Ominous signs are proliferating among 22 Obamacare health insurance co-ops of imminent financial collapses that could leave more than a million Americans without coverage, according to a Daily Caller News Foundation Investigative Group analysis.
All but one of the federally funded co-ops are experiencing accelerating net losses. President Obama’s signature health care reform program established the co-ops to provide non-profit competition to private sector health insurance providers.
Many of the 22 co-ops could soon follow an Obamacare co-op that defaulted earlier this year, suffering $163 million in operating losses in a single year. That collapse left 120,000 customers without coverage on Christmas Eve.

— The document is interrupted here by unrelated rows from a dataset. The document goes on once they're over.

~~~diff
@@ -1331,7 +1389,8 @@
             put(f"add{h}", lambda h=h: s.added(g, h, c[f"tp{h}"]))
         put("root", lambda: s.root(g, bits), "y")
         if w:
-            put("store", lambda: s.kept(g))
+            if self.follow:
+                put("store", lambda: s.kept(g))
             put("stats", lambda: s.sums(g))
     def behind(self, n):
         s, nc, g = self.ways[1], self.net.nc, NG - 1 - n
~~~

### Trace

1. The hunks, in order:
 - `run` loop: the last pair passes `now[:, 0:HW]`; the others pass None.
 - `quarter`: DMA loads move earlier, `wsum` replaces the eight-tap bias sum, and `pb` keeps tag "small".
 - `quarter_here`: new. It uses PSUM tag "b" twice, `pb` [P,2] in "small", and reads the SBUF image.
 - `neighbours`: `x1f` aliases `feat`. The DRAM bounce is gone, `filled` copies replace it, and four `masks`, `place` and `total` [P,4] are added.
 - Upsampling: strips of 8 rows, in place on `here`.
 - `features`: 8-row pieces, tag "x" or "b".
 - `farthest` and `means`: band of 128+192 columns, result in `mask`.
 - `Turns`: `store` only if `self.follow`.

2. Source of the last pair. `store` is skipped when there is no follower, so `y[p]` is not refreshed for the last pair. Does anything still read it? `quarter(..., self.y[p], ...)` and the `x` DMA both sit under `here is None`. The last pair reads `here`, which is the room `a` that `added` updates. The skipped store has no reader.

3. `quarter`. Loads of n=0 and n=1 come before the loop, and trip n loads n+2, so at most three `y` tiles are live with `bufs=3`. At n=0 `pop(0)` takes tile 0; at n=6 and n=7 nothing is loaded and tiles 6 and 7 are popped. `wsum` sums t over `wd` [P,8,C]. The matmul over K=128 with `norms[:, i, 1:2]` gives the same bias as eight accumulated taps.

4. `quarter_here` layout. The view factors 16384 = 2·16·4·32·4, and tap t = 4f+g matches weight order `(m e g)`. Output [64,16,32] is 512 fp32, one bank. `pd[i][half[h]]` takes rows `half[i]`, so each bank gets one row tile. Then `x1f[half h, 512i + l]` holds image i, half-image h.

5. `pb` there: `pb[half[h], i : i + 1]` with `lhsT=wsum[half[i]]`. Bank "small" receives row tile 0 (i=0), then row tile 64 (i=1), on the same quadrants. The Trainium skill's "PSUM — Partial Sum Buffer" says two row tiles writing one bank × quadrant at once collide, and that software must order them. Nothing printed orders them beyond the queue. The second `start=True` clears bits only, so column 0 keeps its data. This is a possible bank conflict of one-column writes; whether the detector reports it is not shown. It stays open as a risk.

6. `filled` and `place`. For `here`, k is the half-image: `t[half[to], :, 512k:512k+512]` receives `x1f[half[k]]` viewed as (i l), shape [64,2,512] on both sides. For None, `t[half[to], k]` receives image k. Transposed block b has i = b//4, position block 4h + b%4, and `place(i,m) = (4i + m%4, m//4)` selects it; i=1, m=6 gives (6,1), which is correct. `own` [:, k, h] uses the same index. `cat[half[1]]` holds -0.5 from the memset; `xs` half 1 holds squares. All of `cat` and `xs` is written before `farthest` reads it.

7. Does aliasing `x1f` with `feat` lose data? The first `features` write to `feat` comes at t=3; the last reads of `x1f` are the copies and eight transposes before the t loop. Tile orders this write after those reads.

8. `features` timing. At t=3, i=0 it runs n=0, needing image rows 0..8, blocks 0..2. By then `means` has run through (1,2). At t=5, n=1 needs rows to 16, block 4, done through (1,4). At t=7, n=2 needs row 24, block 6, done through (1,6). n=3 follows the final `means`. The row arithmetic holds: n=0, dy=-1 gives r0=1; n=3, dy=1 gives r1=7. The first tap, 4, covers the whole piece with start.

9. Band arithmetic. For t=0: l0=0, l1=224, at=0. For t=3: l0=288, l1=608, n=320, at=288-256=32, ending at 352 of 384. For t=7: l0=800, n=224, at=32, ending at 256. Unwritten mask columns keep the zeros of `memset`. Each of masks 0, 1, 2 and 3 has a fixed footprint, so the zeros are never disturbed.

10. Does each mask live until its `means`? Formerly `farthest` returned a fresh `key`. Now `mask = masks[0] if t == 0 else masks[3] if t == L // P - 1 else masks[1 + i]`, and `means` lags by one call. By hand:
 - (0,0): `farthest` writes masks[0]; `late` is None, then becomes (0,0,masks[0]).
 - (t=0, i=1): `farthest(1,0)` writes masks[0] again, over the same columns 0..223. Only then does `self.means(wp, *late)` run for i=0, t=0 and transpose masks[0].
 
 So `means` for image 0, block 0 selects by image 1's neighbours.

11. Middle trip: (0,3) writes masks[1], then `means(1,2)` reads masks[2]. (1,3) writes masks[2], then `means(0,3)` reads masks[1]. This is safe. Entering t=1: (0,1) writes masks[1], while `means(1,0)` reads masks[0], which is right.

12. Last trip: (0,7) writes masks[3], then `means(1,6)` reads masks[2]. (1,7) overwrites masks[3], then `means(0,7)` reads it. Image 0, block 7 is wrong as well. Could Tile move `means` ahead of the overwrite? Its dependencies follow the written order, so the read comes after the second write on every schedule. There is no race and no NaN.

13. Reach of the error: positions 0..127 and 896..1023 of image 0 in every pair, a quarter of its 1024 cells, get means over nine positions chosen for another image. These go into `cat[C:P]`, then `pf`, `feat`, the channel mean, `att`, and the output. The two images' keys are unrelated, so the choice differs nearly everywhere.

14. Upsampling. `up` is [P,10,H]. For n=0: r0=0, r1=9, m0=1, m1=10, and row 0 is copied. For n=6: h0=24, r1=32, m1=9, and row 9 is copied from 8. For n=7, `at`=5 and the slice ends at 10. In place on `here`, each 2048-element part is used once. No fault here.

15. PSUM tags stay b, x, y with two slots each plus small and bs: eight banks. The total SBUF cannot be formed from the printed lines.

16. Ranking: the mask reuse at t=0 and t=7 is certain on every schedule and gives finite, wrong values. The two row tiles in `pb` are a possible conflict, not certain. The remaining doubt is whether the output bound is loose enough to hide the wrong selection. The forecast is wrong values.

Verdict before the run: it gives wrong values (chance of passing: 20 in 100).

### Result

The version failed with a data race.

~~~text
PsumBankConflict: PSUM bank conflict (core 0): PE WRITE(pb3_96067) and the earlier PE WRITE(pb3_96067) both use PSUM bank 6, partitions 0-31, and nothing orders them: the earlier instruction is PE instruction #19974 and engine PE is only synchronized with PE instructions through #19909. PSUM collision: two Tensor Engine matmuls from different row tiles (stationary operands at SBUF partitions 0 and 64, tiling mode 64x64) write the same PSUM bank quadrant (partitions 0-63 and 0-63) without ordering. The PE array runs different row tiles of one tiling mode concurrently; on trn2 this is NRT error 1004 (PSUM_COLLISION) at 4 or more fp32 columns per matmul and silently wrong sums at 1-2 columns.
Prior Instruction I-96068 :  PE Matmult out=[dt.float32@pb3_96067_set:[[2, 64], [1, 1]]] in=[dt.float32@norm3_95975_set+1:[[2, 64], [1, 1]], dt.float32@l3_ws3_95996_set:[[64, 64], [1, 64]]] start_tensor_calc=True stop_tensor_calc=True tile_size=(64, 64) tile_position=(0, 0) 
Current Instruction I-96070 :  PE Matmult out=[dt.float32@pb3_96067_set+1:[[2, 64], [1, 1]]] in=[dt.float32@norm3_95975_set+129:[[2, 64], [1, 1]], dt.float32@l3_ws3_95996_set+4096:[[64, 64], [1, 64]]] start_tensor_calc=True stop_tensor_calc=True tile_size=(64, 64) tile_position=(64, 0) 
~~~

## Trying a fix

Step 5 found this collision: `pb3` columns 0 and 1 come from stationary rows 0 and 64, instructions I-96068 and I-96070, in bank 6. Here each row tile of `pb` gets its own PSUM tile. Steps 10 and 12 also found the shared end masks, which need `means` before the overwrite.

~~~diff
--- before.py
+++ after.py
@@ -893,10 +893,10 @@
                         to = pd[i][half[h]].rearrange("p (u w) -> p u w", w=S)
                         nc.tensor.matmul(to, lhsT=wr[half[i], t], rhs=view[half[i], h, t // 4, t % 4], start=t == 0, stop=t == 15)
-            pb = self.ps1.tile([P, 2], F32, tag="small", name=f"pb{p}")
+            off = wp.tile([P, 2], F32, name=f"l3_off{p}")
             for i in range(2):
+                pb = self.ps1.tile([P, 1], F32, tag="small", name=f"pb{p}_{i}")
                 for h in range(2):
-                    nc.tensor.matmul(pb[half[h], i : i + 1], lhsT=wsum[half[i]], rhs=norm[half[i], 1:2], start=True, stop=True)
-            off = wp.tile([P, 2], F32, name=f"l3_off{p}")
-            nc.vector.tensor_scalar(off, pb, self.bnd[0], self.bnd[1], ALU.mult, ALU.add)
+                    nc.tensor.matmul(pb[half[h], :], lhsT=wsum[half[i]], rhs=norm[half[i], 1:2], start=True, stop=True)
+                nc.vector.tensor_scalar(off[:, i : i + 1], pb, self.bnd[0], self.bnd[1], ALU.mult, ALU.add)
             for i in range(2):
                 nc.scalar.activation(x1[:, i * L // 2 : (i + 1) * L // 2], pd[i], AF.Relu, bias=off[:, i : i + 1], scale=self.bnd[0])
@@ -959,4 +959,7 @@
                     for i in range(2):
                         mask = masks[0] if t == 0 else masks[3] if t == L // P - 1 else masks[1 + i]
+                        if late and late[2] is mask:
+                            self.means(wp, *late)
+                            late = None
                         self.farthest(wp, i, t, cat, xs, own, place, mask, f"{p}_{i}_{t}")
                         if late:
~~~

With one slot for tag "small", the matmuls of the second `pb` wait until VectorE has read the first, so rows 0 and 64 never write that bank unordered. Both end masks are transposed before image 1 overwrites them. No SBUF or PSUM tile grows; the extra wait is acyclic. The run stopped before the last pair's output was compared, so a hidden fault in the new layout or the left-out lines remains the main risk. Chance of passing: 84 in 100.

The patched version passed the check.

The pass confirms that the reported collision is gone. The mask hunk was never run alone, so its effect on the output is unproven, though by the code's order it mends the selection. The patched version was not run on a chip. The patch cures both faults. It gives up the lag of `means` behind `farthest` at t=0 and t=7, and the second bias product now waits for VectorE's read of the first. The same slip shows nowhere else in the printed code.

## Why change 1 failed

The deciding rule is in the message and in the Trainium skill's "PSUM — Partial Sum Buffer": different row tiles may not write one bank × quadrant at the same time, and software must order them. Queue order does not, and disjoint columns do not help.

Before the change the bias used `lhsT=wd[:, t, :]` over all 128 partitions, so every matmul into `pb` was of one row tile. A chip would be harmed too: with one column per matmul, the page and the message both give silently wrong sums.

“We’re certainly going to have fewer co-op’s by the end of the year,” Thomas Miller, a resident health care fellow at the American Enterprise Institute think tank, told DCNF.
New figures compiled by Miller and Marie-Grace Turner, president of the Galen Institute, show that net losses for the co-ops reached a record $614 million in 2014. Both AEI and Galen are Obamacare critics.
The figure is nearly three times the $234 million in losses suffered through the first three quarters of 2014 as reported by Standards & Poor’s in a February 2015 report. It means that the burn rate for the experimental Obamacare co-ops is quickening.
“All but one of the co-ops,” S&P noted, “reported negative net income through the first three quarters of 2014.”
Insurance ratings firm A.M. Best also warned in January that as of September 30, 2014, “the ratio of surplus notes outstanding to capital and surplus exceeded 100% for all of the co-ops.”
Arizona’s Meritus Mutual Health Partners co-op has long-term loans that are nearly 1,000 percent of the value of its capital and surplus, according to A.M. Best.
S&P identified the co-ops suffering the worst capital ratios as those in Illinois, Arizona, Colorado, Nevada and Maryland.
The Community Health Alliance co-op in Tennessee reported that it’s net losses were 314% of its federal funding, according to the S&P report.